A dictionary is a built-in data type in Python. You will use them all the time. Here is the official documentation – it’s more readable than you might expect.

If you’re familiar with other languages, you can think of a dictionary as resembling a Map or a HashMap. But even if you’ve never heard any of these words before, this post will get you started with using dictionaries to store and retrieve biological data.

Keys and Values

Dictionaries “map” keys to values. It’s perfectly fine if the preceding sentence means absolutely nothing to you – after seeing some examples you will develop your instincts for deciding when your data belongs in a dictionary.

Suppose you are working with sequence data. Each entry consists of a header (or name) and a sequence (series of nucleotides). You could store this data in a dictionary! The headers would be keys and the nucleotide strings would be values. When you want to access the sequence corresponding to a certain header, you present that header to the dictionary and it returns the sequence to you.

Here’s a small example. Start up a Python interpreter (just type python and press enter). Then type the commands that follow the >>> prompt.
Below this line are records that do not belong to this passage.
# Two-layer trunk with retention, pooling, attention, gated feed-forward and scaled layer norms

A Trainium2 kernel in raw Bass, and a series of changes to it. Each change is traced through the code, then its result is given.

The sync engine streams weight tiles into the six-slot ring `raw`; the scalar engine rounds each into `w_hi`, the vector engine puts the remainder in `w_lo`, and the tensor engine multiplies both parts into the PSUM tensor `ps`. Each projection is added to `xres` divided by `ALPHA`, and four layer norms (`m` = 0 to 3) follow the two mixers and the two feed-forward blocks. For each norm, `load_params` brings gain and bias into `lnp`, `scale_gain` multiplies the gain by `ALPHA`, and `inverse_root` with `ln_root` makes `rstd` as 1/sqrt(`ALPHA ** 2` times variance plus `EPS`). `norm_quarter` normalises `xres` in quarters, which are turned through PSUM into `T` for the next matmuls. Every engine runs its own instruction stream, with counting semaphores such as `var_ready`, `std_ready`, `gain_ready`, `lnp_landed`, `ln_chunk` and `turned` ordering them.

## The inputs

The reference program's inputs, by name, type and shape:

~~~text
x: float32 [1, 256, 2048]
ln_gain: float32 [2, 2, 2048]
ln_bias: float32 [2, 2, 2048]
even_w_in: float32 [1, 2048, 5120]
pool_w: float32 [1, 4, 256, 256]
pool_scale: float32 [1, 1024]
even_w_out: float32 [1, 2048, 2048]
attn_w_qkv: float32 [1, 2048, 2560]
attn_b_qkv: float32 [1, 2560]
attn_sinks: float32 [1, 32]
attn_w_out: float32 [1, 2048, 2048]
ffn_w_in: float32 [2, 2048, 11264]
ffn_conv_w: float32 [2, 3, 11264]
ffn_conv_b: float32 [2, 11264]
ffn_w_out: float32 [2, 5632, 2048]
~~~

Create an empty dictionary:

>>> my_seqs = {}

Now add a key/value pair to it:

>>> my_seqs['seq_1'] = 'GATTACA'

Add another:

>>> my_seqs['seq_2'] = 'ACTACTACT'

Now print the dictionary to see what it looks like*:

>>> print(my_seqs)
{'seq_1': 'GATTACA', 'seq_2': 'ACTACTACT'}

What was that first sequence again? Access it like this:

>>> print(my_seqs['seq_1'])

Still feeling pretty WTF?

That’s okay. Let’s recap what we just did. We created an empty dictionary and added two key/value pairs to it. The keys and values were all strings in this case, though it’s perfectly normal to store other types of data in a dictionary.

Next we printed the entire dictionary, and then we printed just one value from the dictionary. Adding items and accessing items both use the same syntax: dict_name[key], which I like to refer to as “square brackets with a key inside, crammed up against the name of the dictionary” notation.

So, was a dictionary the right way to store this data? We could have just stored the whole thing in a string, or put the sequences in a list instead. What’s the point of a dictionary?

Quick lookups

Dictionaries excel at accessing data one element at a time. If you added thousands of sequences to your dictionary and then picked a random header to look up, you’d get the corresponding sequence right away**.

You can’t do this with a string – you would have to check the entire string for a segment that matches your header, then move forward to find the sequence, and somehow figure out where it ends and the next header begins. Ugh.

You can’t do this with a list, either. Instead, you would have to iterate through the list item by item, checking each header to see if it matches what you’re looking for. If your sequence is at the end of the list, too bad! You’ll just have to wait until you get there.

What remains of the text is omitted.